Our study has certain limitations. The number of patient samples was limited and they were not collected on a protocolized basis; thus results may have been biased towards those with more severe disease. However, this is one of the larger cohorts of patients with the rare disorder of PH to have a comprehensive panel of kidney injury biomarkers assessed. Furthermore, we lacked detailed clinical data from the control population including recent dietary intakes. However, the subjects lacked a clinical diagnosis of kidney disease or kidney stone disease and were a similar subset of the group used to define the reference ranges in our laboratory for kidney stone analytes.

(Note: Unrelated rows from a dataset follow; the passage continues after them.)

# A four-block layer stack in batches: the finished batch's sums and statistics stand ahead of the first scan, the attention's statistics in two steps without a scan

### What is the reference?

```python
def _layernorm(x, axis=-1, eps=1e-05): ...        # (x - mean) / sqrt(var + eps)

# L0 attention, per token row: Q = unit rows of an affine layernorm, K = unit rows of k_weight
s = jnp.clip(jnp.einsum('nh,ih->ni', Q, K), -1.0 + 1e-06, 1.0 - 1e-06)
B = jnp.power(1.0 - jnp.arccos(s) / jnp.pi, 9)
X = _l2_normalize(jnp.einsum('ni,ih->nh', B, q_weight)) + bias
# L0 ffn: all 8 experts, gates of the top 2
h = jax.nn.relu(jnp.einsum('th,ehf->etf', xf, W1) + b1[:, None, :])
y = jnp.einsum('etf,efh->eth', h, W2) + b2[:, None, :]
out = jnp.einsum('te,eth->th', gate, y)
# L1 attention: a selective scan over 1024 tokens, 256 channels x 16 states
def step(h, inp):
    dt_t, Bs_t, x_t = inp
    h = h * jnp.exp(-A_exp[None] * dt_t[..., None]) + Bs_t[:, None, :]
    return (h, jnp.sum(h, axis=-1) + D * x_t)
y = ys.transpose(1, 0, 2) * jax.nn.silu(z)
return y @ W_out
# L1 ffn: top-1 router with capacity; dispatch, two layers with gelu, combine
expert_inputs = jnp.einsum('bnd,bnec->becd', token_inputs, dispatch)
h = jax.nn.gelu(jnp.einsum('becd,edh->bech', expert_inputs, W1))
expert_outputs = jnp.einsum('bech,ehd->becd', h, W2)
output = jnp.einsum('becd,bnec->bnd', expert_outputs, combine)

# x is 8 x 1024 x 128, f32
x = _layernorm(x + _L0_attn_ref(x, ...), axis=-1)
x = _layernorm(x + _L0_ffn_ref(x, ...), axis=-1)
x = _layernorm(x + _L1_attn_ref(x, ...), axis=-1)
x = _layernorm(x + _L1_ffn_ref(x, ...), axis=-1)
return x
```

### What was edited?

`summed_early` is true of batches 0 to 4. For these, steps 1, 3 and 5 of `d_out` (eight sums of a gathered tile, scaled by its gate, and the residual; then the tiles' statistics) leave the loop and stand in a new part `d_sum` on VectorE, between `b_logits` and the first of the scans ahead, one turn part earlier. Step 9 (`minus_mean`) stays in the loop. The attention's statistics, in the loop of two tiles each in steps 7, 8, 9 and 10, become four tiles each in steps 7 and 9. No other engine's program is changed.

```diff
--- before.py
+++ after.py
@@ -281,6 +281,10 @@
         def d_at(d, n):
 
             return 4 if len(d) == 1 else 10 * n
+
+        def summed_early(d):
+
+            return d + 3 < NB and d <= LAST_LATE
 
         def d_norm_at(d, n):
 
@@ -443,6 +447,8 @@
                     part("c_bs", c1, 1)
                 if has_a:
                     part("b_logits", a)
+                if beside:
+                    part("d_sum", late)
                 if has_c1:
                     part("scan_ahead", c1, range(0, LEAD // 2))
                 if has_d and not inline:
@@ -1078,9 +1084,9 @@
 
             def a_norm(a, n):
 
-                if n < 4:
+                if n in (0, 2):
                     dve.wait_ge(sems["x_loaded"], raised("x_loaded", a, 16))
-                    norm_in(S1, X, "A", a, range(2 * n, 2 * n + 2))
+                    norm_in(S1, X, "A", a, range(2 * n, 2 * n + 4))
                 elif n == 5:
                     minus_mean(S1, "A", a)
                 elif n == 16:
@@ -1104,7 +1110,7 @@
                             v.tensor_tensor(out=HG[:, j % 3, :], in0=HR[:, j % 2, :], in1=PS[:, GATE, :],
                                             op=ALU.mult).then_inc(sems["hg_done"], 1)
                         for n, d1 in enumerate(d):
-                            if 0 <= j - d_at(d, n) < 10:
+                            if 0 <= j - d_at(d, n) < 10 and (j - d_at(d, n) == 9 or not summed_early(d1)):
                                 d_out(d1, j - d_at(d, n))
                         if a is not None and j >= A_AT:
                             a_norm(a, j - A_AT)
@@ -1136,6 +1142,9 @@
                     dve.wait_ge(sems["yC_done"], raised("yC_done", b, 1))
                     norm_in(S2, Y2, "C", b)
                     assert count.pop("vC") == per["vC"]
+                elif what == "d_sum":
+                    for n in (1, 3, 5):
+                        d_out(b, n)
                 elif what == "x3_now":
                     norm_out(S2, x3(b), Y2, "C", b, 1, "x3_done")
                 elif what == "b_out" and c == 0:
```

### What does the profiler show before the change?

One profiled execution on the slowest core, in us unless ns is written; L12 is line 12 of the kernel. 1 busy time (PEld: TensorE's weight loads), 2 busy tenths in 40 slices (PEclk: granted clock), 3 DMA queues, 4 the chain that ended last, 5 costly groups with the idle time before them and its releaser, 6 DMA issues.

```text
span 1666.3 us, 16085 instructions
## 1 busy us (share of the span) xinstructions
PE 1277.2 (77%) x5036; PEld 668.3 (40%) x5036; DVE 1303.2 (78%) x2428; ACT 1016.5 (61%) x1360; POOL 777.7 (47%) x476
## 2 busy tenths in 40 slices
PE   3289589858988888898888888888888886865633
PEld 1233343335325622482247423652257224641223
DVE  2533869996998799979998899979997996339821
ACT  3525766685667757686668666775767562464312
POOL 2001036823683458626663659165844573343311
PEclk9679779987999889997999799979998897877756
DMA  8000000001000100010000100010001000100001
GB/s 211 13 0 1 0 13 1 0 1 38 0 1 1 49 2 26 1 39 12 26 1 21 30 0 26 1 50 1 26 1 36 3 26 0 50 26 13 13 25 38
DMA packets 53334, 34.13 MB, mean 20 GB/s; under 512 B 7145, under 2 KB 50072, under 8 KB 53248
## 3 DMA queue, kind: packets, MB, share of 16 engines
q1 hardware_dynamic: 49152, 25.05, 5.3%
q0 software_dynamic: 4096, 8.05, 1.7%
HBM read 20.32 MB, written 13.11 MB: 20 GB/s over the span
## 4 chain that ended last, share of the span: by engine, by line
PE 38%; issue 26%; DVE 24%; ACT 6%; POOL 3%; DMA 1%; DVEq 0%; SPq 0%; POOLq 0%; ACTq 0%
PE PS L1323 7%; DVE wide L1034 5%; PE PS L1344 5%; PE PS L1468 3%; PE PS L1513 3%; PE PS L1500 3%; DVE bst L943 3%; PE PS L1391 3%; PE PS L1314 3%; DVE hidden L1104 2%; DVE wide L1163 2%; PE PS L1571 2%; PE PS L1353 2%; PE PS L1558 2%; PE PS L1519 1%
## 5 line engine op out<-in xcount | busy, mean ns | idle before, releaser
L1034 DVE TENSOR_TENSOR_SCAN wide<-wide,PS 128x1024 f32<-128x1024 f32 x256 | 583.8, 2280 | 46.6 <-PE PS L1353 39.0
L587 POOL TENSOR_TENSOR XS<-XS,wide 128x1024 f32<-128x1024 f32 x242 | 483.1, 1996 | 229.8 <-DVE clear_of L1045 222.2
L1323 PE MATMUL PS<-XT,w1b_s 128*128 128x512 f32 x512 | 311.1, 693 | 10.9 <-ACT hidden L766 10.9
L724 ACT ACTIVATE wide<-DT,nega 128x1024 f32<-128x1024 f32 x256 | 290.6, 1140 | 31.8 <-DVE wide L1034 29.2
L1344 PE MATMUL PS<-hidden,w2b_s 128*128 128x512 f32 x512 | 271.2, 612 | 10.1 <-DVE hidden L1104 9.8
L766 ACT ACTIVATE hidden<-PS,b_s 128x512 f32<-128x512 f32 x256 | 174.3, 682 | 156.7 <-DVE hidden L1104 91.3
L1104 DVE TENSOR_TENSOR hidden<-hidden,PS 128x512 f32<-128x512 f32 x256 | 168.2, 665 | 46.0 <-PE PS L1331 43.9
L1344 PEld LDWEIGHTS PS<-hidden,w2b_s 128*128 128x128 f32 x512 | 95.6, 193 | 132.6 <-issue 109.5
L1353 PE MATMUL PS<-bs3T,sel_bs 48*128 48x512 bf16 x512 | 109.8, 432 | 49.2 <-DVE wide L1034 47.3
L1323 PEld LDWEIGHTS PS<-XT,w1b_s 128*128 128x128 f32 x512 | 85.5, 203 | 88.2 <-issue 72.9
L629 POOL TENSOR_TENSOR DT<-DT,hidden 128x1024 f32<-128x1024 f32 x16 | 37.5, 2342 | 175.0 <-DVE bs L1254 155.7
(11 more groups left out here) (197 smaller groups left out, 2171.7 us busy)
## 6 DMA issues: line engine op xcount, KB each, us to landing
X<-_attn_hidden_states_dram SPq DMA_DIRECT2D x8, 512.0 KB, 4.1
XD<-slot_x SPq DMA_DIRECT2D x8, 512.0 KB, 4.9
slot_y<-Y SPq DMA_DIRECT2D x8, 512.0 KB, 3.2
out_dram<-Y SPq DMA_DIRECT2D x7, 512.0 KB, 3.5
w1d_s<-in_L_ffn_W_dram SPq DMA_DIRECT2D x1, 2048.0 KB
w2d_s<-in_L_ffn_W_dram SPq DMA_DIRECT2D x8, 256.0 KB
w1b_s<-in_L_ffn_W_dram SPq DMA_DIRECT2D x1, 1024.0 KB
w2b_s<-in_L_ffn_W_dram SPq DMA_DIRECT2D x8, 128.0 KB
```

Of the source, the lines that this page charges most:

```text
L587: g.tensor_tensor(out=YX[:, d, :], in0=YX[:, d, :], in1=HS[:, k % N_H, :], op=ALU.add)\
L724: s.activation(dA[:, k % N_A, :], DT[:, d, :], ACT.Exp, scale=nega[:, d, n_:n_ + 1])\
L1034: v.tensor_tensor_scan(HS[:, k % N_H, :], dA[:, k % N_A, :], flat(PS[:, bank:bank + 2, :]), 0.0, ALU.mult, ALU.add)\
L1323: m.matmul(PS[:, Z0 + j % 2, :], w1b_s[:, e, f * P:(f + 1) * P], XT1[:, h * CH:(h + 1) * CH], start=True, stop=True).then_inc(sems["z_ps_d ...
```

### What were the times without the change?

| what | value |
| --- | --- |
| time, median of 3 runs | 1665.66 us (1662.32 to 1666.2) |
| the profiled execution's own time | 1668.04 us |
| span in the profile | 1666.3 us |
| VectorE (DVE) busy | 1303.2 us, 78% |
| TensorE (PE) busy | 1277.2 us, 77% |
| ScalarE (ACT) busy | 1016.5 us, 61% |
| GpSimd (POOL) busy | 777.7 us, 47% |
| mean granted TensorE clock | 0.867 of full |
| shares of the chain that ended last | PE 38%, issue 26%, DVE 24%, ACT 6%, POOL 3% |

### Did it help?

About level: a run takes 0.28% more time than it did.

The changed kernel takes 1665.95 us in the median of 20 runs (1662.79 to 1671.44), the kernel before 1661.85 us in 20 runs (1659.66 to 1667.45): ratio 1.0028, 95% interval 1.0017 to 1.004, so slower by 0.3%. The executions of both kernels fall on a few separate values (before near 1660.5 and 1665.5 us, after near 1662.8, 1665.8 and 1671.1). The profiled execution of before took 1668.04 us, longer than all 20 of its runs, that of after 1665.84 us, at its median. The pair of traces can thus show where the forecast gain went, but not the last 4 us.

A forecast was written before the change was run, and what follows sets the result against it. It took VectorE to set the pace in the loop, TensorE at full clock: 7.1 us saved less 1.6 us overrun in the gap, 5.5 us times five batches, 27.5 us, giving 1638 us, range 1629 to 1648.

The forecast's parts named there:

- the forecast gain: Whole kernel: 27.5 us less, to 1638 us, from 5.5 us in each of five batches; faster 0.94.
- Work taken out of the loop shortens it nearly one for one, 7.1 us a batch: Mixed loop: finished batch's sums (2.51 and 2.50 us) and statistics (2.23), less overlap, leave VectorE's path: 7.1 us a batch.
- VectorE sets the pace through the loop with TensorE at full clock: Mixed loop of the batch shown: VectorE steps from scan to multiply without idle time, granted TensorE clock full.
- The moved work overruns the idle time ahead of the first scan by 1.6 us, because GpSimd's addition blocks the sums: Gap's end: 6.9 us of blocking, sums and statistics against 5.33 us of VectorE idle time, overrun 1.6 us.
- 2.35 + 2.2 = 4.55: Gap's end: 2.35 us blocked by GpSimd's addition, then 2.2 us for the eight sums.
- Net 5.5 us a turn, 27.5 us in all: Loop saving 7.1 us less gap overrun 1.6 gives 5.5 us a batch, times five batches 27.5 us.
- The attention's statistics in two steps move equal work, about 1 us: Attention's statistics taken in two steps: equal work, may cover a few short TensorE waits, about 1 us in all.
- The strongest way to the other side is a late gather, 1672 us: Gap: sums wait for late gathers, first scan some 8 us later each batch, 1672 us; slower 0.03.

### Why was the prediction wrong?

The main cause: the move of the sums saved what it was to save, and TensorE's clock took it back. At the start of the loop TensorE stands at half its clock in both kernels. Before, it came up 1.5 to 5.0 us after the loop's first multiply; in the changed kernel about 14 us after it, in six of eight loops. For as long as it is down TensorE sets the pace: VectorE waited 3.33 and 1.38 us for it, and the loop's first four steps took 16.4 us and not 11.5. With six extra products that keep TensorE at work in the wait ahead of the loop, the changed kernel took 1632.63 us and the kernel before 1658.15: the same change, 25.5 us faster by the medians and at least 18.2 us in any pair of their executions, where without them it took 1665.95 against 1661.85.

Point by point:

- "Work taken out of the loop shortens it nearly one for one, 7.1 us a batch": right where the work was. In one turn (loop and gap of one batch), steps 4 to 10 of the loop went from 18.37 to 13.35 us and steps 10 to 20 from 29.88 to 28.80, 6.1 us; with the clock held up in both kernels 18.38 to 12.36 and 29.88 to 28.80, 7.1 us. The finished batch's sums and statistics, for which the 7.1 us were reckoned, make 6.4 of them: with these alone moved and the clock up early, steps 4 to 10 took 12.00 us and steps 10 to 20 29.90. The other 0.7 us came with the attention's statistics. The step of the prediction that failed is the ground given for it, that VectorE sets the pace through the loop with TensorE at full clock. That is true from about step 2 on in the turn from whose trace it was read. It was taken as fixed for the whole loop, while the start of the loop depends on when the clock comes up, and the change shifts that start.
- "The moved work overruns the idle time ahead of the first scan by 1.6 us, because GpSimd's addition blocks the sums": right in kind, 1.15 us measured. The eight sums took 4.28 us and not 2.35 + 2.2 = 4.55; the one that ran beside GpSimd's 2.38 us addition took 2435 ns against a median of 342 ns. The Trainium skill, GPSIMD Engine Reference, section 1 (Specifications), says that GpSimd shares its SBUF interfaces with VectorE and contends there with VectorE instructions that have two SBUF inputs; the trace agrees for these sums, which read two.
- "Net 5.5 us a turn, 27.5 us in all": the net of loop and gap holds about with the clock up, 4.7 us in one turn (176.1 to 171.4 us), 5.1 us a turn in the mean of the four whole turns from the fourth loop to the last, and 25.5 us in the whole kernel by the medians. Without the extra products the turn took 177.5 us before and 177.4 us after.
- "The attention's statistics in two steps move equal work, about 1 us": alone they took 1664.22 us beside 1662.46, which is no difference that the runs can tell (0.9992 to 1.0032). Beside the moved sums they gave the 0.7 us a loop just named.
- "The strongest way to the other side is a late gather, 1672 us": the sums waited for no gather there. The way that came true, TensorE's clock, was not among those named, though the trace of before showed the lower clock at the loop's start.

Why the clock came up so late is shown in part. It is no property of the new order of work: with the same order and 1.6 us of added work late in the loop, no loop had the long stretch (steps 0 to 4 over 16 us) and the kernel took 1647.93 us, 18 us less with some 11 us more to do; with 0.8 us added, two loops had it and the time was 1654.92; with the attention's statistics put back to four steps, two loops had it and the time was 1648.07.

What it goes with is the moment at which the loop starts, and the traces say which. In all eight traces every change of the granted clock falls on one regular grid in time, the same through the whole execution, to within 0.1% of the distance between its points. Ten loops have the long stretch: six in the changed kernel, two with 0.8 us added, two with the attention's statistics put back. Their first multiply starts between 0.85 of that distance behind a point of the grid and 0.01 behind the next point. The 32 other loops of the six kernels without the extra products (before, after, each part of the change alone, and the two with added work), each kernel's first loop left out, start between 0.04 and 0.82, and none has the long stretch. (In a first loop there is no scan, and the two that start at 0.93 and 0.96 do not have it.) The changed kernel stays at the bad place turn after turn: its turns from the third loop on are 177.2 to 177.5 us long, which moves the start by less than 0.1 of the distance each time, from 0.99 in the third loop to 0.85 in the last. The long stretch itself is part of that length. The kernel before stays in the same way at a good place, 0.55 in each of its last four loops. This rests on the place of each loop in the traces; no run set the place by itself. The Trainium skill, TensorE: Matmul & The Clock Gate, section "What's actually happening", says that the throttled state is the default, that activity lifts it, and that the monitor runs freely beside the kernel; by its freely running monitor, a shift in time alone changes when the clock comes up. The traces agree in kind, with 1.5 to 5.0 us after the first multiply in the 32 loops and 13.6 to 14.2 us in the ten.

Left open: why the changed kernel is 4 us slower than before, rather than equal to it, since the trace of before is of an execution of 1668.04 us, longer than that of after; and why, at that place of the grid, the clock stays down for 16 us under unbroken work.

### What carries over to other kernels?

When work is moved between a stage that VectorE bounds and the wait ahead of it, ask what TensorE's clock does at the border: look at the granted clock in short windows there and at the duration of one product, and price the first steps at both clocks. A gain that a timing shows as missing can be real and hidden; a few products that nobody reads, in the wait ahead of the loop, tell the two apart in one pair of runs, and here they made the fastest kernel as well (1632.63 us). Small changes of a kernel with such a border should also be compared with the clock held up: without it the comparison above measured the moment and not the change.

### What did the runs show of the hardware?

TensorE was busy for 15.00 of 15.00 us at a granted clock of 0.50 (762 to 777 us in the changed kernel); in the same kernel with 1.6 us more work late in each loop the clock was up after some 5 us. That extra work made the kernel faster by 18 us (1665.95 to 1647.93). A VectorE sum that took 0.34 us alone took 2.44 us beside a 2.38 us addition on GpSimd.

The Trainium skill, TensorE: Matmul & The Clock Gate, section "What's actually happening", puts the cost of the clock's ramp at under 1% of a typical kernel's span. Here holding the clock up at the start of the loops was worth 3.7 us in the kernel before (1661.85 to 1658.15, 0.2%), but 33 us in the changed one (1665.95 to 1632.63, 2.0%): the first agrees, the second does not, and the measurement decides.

Thus, we have no reason to suspect that there urine composition would different any systematic way from the reference values in our laboratory.

Conclusions

Although the mechanisms are not entirely clear, CaOx crystallization in renal tubules has been considered as one of the critical therapeutic targets in the development of new therapeutic approach to treat PH. The association between urine level of MCP-1 and CaOx crystallization may suggest urine MCP-1 could be used as a marker to assist the evaluation for the effectiveness of treatments in PH patients. In addition, this association may suggest that MCP-1 signaling pathway might be in involved in the etiology of renal damage in PH. Further prospective studies are warranted to determine whether urine excretion of MCP-1 can predict long term outcomes.